■ TRY IT ■
Copy all the lines of the data that include the word "have".

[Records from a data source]
============

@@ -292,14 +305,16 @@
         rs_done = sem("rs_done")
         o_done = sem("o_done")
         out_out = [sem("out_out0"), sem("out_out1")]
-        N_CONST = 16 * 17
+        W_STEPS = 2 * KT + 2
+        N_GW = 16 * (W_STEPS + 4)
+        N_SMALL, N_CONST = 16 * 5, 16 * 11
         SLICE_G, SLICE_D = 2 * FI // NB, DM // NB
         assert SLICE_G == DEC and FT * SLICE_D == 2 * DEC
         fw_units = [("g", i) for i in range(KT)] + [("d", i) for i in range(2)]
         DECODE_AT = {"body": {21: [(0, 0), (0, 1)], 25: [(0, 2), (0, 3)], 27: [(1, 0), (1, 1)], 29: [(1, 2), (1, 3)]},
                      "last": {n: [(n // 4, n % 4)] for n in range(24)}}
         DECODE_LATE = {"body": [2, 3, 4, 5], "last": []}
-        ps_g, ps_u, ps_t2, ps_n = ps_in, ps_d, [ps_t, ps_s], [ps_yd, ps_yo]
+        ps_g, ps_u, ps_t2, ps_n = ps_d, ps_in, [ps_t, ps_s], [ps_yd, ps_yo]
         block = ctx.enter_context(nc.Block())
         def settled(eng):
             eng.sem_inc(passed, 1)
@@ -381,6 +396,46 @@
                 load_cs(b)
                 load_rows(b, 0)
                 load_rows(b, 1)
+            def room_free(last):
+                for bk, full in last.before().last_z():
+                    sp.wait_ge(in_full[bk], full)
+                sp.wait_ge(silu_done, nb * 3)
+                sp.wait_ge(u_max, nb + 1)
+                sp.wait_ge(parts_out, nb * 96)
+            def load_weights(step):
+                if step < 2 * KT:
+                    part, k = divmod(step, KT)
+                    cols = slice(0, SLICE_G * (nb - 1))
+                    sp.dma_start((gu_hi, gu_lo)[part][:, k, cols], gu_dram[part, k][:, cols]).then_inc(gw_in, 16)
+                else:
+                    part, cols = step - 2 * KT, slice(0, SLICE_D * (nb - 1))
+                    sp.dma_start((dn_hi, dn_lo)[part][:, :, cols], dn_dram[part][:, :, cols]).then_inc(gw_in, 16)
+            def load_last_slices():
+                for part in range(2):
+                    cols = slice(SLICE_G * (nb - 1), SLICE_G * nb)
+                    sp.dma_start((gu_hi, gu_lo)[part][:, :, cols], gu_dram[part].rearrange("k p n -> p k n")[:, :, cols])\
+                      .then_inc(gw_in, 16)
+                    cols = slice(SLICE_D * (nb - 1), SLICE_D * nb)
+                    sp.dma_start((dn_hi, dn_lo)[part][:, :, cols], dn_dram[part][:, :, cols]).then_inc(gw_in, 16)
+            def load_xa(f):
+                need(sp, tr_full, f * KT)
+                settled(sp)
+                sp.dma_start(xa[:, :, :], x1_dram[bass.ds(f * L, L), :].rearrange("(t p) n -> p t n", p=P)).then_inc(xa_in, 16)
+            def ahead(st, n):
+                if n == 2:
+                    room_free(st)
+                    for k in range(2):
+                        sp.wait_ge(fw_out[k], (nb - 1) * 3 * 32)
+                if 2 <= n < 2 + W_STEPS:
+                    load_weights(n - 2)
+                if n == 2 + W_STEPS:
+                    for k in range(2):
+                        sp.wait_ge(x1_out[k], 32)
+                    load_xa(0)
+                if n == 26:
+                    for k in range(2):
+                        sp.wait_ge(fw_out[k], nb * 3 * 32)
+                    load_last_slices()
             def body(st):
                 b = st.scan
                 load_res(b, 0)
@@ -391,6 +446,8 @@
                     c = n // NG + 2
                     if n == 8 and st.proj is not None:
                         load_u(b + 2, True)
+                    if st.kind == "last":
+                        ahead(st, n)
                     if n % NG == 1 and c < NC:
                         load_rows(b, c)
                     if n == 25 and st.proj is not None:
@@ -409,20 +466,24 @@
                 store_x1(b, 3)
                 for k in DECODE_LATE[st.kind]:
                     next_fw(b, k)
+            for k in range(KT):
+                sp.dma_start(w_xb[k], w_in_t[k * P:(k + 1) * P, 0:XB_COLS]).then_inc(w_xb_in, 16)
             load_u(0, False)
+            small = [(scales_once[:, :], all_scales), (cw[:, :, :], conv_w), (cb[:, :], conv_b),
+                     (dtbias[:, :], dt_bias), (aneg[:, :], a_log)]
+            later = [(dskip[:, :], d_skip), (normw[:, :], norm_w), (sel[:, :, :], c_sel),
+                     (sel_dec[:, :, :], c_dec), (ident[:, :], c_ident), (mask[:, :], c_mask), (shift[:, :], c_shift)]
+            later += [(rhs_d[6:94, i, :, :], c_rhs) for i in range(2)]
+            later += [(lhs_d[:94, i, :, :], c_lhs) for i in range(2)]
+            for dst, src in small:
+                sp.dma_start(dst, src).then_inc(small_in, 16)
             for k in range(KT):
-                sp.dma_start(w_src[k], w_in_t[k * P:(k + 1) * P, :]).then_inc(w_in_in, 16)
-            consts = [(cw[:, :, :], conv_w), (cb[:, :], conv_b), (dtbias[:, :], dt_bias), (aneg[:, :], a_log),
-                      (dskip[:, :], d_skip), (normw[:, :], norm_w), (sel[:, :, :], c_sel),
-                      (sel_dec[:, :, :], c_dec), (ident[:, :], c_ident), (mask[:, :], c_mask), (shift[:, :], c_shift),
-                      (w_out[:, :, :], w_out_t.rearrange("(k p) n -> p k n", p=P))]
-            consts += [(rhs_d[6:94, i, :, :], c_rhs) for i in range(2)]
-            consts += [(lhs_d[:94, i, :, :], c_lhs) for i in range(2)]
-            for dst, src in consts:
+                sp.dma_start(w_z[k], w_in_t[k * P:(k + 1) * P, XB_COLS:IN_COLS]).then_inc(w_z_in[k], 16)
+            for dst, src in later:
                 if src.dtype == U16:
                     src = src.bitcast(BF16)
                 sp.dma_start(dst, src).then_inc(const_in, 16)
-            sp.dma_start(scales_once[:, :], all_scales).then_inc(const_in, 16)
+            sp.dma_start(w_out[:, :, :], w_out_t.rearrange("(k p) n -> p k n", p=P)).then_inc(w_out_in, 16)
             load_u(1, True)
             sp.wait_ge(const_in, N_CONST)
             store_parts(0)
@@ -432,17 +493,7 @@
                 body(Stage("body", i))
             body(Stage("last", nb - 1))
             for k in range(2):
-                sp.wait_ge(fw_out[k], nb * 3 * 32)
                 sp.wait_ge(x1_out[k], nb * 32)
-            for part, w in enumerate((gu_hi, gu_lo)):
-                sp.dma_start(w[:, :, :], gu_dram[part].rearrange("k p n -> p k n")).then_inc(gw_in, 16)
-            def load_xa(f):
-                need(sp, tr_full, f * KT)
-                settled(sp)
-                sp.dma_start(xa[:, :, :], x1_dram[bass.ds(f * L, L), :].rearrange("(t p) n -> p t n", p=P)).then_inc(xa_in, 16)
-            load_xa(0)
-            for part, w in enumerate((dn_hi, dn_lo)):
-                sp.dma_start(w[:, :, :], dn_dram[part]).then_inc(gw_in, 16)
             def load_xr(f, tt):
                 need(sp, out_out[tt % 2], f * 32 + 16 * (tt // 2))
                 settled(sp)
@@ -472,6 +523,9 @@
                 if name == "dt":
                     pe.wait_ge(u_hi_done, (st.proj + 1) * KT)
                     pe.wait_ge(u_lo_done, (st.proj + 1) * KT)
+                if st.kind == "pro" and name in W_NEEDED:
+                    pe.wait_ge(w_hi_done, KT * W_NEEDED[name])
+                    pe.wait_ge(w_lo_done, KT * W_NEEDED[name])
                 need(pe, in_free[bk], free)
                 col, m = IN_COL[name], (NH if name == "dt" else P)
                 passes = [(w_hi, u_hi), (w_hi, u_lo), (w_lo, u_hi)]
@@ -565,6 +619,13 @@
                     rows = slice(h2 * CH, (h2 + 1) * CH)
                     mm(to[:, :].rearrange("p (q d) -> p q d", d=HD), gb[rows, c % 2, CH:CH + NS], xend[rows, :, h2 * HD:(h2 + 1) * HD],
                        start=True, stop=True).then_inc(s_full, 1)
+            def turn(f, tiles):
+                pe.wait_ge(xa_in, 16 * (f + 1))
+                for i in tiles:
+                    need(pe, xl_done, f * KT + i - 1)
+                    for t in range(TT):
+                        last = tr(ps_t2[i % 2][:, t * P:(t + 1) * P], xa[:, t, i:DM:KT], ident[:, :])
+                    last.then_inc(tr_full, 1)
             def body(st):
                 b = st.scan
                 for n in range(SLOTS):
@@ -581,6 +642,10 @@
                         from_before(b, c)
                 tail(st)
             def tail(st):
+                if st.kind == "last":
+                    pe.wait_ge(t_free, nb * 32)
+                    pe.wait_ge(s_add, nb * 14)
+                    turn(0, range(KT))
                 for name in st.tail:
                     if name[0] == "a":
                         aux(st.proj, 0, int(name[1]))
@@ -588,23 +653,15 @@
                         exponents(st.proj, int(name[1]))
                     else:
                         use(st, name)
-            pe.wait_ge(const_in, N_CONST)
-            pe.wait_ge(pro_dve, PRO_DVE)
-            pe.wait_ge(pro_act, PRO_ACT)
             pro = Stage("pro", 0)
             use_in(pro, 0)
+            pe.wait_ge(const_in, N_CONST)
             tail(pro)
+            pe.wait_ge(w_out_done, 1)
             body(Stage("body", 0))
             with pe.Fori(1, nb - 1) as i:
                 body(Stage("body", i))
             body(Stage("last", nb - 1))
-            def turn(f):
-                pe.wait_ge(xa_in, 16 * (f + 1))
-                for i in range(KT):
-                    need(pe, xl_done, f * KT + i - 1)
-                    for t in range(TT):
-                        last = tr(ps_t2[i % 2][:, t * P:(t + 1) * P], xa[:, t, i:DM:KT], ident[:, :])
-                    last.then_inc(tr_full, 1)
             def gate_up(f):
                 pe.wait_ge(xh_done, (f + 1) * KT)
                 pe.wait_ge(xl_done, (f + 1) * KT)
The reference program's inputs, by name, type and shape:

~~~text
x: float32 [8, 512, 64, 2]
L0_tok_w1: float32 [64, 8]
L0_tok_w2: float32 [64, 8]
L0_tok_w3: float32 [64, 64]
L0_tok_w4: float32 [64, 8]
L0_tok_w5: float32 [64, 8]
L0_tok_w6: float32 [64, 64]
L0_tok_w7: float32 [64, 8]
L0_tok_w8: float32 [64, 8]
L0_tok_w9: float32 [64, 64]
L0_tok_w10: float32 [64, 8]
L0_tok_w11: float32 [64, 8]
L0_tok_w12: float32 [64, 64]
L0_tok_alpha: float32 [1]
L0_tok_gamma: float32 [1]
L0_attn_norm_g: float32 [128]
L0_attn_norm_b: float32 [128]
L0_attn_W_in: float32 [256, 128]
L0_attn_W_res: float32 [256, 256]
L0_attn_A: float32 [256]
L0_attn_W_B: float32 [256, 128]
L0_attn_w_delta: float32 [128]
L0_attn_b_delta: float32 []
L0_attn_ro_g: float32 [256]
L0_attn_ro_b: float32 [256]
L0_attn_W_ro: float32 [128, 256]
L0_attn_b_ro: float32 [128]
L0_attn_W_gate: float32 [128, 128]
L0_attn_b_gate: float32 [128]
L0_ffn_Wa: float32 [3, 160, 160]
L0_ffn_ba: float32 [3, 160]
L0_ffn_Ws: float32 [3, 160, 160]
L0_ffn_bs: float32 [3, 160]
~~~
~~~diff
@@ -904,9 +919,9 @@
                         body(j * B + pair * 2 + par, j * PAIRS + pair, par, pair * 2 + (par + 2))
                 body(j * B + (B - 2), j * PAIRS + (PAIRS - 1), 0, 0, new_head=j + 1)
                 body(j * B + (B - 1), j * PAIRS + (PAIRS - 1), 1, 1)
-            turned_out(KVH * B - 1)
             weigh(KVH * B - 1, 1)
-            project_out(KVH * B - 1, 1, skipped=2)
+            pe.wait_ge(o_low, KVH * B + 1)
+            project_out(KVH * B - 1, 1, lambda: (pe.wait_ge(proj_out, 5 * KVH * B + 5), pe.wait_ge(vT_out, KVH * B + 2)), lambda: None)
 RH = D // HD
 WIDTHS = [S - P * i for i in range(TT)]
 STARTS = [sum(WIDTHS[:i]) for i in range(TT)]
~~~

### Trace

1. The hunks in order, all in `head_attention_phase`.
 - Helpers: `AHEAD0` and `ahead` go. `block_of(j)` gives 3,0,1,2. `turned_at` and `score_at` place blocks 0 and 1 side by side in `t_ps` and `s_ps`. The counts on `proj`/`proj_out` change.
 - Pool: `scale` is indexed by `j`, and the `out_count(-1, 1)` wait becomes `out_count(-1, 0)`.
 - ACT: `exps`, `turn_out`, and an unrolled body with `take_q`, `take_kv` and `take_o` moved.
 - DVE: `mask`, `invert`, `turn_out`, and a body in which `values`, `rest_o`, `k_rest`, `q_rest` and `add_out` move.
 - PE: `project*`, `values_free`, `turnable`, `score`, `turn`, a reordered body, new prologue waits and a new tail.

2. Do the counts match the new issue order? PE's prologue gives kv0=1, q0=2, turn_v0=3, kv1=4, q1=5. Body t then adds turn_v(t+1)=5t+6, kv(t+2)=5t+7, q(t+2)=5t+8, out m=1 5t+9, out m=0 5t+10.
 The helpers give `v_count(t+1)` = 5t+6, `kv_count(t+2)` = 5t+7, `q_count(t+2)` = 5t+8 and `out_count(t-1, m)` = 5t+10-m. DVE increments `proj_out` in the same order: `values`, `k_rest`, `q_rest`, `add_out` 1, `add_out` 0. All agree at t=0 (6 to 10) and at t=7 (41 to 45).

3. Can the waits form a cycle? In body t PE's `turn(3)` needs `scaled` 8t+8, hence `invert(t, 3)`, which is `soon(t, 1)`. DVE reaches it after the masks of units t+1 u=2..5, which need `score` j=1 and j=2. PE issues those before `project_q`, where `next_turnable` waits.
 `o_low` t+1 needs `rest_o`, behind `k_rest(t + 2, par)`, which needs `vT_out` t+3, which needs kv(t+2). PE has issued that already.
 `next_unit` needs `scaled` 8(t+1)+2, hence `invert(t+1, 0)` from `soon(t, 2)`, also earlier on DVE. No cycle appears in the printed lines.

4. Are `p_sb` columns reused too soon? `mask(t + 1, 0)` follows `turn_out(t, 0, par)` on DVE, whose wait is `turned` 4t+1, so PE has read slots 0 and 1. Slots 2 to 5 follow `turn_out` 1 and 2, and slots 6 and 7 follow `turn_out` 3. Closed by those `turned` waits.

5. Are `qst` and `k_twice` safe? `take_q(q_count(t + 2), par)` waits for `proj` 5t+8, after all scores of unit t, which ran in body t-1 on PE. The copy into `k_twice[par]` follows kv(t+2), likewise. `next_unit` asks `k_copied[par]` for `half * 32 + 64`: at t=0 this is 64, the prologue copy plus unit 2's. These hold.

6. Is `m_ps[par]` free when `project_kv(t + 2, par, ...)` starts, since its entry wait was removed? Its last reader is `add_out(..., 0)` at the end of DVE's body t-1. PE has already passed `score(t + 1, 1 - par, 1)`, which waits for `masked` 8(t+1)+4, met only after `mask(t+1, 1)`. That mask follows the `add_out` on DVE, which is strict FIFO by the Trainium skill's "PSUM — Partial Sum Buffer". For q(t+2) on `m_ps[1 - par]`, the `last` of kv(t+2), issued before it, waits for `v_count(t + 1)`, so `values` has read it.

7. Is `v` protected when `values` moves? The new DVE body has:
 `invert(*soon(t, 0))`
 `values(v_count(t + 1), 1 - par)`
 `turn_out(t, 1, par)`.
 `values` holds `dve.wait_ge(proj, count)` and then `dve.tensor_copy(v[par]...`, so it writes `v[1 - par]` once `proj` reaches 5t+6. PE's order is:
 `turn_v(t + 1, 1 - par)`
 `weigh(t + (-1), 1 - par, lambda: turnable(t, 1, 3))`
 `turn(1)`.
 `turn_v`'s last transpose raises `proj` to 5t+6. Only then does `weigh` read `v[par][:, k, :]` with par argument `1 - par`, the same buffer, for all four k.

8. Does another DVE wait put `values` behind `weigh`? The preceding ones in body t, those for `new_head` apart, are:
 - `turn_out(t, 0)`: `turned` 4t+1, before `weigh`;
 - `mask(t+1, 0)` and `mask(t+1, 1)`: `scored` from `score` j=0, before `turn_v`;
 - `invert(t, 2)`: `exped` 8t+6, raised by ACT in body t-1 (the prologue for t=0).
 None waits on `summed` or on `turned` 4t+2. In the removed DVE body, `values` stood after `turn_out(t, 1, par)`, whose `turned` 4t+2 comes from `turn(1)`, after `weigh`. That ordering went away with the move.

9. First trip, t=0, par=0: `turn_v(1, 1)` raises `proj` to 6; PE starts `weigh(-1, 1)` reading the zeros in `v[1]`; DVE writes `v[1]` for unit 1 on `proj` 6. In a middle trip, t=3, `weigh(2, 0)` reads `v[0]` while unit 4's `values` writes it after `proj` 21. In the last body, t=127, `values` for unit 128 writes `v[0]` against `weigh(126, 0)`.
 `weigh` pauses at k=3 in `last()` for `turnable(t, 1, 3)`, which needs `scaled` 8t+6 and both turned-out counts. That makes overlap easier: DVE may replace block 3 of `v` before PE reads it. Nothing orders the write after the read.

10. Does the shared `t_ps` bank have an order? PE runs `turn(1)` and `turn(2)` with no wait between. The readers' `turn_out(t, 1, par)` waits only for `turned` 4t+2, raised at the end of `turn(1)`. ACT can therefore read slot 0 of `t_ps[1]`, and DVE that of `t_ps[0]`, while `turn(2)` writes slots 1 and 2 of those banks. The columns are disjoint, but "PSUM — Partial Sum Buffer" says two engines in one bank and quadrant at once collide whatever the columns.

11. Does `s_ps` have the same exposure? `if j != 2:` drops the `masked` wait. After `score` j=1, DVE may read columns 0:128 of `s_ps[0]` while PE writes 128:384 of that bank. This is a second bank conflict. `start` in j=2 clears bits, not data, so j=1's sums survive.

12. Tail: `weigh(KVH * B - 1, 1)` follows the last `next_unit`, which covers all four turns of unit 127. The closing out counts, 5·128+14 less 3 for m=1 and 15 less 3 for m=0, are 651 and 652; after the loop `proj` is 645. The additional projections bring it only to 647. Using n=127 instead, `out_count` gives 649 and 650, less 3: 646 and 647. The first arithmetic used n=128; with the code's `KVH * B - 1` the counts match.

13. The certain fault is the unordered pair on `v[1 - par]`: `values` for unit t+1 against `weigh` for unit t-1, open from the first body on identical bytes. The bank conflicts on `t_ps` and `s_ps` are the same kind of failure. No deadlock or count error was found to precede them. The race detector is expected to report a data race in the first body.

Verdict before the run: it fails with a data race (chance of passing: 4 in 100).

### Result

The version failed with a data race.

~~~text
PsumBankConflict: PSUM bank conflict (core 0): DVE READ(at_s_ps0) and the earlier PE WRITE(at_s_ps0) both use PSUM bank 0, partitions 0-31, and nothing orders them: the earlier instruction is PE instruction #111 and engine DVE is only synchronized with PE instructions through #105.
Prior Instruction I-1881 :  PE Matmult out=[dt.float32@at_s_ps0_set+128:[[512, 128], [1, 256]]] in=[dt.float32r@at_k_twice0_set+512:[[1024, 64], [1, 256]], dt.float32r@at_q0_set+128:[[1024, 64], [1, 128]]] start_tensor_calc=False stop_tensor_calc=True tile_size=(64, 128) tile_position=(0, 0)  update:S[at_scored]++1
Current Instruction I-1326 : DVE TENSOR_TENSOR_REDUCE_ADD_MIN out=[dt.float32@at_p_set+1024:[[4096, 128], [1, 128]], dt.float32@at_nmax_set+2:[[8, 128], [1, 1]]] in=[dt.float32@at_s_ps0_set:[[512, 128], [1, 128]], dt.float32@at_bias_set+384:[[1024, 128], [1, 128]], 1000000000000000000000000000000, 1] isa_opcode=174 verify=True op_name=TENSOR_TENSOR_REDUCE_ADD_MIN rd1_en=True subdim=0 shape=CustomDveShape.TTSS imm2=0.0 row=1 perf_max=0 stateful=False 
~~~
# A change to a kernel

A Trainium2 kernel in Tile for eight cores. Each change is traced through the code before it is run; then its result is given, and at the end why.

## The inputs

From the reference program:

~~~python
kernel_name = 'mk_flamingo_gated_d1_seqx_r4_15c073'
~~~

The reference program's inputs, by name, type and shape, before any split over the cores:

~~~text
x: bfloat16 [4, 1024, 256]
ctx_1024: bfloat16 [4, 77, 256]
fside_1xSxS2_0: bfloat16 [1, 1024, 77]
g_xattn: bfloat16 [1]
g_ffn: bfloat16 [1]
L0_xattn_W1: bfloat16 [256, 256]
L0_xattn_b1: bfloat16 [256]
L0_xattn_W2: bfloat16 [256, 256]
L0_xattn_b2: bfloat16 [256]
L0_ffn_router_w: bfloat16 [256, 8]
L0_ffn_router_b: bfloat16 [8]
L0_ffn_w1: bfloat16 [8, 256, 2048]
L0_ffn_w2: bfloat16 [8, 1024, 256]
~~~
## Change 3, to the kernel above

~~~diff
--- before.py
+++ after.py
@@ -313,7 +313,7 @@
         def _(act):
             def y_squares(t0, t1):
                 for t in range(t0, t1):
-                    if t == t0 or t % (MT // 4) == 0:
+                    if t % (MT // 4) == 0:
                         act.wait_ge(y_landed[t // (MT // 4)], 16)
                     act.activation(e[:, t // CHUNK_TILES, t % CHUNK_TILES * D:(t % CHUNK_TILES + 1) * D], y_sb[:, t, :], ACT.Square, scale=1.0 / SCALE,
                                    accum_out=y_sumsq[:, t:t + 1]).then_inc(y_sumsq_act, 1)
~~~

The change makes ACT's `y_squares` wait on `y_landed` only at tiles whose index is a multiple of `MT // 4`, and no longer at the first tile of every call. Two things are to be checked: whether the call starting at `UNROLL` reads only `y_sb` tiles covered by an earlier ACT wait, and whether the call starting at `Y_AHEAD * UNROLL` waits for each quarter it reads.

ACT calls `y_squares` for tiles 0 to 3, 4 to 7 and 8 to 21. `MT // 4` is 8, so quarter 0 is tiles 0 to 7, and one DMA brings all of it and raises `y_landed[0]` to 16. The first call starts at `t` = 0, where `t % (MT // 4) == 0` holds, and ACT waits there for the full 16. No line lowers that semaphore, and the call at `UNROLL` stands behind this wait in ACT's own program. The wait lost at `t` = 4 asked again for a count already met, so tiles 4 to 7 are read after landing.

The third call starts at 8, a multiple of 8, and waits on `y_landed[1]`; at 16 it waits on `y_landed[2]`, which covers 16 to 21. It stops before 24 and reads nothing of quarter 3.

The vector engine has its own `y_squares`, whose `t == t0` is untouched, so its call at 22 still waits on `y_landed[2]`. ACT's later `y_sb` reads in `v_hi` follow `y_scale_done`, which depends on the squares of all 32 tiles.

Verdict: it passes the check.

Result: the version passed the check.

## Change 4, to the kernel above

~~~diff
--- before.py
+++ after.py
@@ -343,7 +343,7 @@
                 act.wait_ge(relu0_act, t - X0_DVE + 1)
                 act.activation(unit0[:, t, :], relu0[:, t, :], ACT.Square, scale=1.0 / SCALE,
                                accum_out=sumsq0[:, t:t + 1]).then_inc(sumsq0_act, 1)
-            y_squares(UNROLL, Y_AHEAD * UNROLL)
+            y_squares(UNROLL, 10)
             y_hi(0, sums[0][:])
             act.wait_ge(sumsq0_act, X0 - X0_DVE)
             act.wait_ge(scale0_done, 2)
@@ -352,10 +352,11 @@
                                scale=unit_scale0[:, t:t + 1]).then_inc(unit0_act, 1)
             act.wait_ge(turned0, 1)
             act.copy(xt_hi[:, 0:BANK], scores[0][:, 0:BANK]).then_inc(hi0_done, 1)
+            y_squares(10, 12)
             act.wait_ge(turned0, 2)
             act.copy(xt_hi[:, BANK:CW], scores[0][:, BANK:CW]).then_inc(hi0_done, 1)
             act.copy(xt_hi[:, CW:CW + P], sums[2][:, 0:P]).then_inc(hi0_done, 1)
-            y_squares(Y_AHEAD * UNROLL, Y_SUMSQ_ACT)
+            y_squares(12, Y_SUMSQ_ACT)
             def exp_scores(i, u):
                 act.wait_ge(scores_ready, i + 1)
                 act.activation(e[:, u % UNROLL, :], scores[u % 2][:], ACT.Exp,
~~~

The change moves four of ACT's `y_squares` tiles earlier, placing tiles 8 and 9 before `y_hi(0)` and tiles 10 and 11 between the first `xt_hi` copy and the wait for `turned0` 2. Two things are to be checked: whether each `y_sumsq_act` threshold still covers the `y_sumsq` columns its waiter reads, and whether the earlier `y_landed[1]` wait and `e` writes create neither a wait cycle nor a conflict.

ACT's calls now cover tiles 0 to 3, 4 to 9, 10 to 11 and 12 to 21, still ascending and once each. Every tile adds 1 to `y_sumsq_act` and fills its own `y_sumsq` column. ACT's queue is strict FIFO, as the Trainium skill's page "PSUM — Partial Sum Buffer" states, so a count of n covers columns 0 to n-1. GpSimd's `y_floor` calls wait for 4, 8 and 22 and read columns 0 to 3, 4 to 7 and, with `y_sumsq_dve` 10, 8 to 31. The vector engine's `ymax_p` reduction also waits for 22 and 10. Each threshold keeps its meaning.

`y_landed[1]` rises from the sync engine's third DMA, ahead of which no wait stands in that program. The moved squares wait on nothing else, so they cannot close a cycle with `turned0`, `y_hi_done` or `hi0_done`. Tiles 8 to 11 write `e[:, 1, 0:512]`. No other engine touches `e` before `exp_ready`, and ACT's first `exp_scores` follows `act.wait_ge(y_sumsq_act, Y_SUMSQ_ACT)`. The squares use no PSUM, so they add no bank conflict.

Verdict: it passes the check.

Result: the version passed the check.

============

■ EXERCISE ANSWER ■
10. Does the shared `t_ps` bank have an order? PE runs `turn(1)` and `turn(2)` with no wait between. The readers' `turn_out(t, 1, par)` waits only for `turned` 4t+2, raised at the end of `turn(1)`. ACT can therefore read slot 0 of `t_ps[1]`, and DVE that of `t_ps[0]`, while `turn(2)` writes slots 1 and 2 of those banks. The columns are disjoint, but "PSUM — Partial Sum Buffer" says two engines in one bank and quadrant at once collide whatever the columns.
11. Does `s_ps` have the same exposure? `if j != 2:` drops the `masked` wait. After `score` j=1, DVE may read columns 0:128 of `s_ps[0]` while PE writes 128:384 of that bank. This is a second bank conflict. `start` in j=2 clears bits, not data, so j=1's sums survive.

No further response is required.